Eukaryotic genomes are mostly non-coding sequence
In contrast to prokaryotic genes, which have a relatively high gene density with little interspersed DNA, eukaryotic genes have a much lower gene density. For example, depending on strain, an E coli genome may have about 5000 genes spread over 5,000,000 base pairs. This is about one gene per 1,000 base pairs. But for the human genome, with about 20,000 genes in about 3 billion base pairs, there is one gene per 150,000 base pairs! Less than 2% of the human genome is protein-coding gene sequence.
So what’s in that remaining 98%?
Some of the 98% is regulatory sequence, used in the control of cellular processes like replication, transcription, and translation. But about 50% of the human genome is repetitive DNA, much of for which we still do not know the function. Other organisms can have even more: for example, about 80% of the maize (corn) genome is repetitive DNA. Repetitive elements can be clustered together in the genome in tandem repeats, or they can be interspersed throughout the genome.
About 13% of the human genome is made up of short interspersed nuclear elements, or SINEs. SINEs are about 100-400 base pairs long. There are about 1.8 million SINEs in the human genome! This includes over a million copies the most common SINE, the 300 base pair Alu sequence4. An additional 20% of the human genome is made up of LINEs, or long interspersed nuclear elements. The most common human LINE is LINE1, which is about 6,000 base pairs long and repeated about 500,000 times in the genome.
Both SINEs and LINEs are ancient remnants of transposons.

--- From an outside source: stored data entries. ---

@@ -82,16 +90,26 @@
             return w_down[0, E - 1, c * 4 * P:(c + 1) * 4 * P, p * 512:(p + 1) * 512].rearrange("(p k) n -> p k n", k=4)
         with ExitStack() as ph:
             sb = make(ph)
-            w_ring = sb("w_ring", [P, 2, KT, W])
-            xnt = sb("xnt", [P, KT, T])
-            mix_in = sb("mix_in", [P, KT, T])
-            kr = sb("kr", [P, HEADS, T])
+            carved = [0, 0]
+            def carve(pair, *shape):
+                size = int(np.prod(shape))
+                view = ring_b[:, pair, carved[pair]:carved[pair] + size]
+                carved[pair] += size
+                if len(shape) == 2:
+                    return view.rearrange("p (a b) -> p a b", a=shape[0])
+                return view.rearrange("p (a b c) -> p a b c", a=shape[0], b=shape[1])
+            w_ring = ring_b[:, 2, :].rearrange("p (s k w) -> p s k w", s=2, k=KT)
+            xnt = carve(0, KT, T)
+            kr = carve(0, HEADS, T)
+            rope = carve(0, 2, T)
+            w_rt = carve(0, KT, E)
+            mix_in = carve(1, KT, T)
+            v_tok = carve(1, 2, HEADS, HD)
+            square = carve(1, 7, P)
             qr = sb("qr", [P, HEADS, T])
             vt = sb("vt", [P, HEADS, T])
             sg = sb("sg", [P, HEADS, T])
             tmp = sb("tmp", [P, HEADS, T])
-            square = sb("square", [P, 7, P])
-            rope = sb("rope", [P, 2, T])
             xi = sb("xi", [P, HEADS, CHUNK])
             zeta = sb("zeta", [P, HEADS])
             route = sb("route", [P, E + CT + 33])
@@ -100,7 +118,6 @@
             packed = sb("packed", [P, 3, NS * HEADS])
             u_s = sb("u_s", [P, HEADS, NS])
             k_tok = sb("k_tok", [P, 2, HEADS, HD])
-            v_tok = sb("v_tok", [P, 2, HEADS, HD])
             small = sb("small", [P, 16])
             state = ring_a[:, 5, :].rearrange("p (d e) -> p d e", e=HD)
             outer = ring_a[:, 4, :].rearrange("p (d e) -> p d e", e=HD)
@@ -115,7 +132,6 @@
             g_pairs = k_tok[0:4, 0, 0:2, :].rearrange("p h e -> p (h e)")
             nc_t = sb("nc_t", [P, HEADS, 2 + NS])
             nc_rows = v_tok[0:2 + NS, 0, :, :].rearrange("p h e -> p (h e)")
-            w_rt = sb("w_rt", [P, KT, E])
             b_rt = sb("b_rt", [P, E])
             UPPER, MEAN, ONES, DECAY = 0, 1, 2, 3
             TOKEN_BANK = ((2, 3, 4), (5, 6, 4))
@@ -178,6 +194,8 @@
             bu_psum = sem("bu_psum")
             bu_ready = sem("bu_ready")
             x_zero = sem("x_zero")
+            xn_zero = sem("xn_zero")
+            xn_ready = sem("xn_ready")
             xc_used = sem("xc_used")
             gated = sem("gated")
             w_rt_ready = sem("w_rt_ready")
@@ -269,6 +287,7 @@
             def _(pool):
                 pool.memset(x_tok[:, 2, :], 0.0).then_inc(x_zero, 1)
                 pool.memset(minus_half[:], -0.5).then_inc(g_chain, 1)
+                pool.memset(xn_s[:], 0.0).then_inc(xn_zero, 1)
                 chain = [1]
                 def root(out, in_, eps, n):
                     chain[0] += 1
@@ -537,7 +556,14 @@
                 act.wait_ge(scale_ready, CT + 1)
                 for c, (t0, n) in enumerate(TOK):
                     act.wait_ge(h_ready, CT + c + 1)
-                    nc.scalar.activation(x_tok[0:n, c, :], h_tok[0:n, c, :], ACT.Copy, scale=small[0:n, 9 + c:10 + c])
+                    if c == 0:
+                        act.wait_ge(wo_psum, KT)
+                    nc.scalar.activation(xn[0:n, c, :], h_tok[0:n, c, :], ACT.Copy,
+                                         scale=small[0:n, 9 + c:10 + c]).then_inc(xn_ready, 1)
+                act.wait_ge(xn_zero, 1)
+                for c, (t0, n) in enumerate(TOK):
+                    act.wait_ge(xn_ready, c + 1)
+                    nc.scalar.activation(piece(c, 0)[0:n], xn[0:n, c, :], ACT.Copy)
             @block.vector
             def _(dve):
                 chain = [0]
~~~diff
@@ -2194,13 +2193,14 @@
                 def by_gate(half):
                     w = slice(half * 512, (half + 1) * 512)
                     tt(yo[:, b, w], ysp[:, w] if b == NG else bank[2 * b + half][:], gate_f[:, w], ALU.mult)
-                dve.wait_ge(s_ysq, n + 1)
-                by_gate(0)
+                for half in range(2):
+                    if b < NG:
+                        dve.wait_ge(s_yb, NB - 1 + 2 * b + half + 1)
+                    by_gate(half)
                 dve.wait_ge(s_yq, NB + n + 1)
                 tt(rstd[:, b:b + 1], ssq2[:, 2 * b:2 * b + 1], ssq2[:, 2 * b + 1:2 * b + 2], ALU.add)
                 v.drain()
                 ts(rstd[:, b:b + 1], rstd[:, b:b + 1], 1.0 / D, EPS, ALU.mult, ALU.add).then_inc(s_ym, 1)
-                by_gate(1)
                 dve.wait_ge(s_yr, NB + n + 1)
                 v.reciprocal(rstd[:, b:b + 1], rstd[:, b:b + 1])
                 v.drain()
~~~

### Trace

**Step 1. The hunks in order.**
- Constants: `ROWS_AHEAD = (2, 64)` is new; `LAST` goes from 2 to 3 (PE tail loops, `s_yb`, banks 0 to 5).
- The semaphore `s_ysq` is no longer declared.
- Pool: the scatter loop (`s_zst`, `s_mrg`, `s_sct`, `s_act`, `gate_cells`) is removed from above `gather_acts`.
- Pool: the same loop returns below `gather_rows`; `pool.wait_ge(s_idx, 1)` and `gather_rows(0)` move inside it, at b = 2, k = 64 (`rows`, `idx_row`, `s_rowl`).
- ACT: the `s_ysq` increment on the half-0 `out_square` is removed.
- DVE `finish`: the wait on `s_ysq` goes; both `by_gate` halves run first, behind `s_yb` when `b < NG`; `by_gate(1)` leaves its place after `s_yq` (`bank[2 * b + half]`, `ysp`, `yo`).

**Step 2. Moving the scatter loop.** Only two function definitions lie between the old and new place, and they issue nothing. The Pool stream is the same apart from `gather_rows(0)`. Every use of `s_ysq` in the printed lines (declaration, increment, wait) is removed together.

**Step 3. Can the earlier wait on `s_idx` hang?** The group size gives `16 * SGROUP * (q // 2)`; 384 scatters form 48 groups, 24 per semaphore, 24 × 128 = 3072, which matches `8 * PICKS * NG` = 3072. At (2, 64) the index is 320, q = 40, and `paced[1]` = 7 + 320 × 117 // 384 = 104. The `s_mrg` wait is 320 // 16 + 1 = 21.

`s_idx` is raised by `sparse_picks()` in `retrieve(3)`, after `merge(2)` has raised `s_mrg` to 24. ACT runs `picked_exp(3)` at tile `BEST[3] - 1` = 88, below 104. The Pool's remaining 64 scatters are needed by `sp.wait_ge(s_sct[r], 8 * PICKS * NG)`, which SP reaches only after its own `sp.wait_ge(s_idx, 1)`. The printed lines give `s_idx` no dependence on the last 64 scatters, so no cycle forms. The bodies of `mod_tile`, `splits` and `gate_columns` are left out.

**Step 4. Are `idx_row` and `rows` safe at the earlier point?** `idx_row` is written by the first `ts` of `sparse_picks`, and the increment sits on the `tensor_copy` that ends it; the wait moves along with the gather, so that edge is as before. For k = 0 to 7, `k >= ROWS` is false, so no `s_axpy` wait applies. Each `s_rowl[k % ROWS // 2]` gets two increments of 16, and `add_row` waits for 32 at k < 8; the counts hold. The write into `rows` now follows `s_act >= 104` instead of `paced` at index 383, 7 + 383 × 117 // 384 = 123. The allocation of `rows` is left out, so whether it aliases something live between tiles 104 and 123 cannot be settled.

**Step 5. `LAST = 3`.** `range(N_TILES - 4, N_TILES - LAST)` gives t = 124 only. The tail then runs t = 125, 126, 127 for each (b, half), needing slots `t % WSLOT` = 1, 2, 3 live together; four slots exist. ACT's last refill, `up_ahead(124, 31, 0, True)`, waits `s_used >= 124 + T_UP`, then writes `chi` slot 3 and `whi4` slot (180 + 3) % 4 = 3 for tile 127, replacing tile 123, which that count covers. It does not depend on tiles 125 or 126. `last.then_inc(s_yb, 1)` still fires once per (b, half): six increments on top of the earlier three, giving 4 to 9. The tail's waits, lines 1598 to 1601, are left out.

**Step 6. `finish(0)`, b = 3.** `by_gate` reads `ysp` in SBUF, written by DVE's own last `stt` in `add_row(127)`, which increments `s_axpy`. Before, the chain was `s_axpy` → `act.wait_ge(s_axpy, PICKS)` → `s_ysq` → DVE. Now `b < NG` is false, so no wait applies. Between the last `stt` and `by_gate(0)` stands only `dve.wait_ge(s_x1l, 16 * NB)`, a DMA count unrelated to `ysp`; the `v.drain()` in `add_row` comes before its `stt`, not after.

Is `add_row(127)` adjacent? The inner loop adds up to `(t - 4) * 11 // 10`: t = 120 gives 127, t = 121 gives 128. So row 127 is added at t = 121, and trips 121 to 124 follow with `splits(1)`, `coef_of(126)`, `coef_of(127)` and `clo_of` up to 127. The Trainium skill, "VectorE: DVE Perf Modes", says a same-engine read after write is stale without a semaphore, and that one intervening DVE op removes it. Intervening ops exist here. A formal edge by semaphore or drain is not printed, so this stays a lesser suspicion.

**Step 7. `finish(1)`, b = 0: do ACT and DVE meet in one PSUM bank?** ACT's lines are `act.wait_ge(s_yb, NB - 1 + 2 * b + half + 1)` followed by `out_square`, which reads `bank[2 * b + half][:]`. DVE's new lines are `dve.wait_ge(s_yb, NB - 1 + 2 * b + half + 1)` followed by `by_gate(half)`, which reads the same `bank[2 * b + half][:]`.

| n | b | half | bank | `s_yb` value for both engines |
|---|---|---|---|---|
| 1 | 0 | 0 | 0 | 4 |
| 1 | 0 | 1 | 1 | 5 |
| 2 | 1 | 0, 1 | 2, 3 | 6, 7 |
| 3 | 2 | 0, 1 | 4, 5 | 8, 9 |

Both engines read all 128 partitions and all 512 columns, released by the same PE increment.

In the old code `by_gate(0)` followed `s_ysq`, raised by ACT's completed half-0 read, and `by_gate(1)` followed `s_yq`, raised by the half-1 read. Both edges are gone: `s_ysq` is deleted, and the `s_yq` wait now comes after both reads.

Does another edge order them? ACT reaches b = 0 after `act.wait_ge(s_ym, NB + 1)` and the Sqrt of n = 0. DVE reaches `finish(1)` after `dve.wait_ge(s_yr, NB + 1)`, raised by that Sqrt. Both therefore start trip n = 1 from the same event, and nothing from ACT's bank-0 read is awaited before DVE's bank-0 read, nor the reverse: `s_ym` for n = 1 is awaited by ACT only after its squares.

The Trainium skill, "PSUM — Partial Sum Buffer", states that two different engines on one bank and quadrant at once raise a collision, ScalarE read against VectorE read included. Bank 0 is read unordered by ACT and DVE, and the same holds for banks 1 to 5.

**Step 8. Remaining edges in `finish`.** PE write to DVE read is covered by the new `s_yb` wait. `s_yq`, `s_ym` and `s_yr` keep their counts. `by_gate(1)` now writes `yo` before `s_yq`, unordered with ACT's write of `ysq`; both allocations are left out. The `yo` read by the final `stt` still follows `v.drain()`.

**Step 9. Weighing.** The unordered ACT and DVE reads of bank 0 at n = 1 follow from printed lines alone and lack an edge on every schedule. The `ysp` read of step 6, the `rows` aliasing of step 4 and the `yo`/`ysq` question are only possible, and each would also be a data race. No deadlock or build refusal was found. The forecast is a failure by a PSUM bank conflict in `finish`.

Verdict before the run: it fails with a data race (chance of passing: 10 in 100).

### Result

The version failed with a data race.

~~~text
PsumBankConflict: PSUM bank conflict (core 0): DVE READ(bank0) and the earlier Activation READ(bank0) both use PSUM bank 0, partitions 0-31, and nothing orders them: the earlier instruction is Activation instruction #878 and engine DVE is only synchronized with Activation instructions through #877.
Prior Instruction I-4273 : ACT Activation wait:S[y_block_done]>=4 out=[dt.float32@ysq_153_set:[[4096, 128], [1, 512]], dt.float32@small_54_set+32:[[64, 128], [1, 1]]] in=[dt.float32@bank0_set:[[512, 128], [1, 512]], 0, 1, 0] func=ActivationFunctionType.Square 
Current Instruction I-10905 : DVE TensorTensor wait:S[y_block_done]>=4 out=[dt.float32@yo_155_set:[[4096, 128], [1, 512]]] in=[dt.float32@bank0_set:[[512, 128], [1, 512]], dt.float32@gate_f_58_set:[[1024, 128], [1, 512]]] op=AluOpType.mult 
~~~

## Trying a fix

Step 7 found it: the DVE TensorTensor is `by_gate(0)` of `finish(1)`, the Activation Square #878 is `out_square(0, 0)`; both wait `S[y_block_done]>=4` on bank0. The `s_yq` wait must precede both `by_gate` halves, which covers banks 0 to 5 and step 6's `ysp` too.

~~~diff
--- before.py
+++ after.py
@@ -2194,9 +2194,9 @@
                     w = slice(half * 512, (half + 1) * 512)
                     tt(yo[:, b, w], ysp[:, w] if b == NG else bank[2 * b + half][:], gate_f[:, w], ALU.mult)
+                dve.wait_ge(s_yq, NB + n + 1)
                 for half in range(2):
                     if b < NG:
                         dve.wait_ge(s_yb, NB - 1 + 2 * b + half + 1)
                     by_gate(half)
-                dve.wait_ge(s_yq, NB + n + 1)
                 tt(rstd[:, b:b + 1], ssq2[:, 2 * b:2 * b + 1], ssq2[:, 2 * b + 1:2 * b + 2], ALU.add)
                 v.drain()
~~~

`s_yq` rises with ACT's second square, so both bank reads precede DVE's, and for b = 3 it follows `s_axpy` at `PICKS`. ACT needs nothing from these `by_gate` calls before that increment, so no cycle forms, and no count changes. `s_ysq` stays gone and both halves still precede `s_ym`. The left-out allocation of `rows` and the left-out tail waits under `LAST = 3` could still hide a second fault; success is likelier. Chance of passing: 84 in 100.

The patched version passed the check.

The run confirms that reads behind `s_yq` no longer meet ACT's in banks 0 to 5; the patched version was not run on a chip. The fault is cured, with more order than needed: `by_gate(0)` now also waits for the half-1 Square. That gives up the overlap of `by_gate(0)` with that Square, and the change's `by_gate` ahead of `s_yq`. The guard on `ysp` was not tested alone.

Transposons are elements that can move, or “jump”, locations in the genome. Although this sounds like science fiction, these “jumping genes” likely played a big role in evolution. Most SINEs and LINEs remaining in the genome of humans and other organisms are no longer are mobile, having accumulated enough mutations over evolutionary time that they do not retain the sequence information necessary for movement. But some still do!
SINEs and LINEs, while not encoding protein themselves, may nevertheless affect the regulation of nearby genes. Although the repetitive DNA in eukaryotic genomes was once thought of as “junk” DNA, there is increasing evidence that these sequences can, in fact, affect gene expression, cell function, and organismal phenotypes.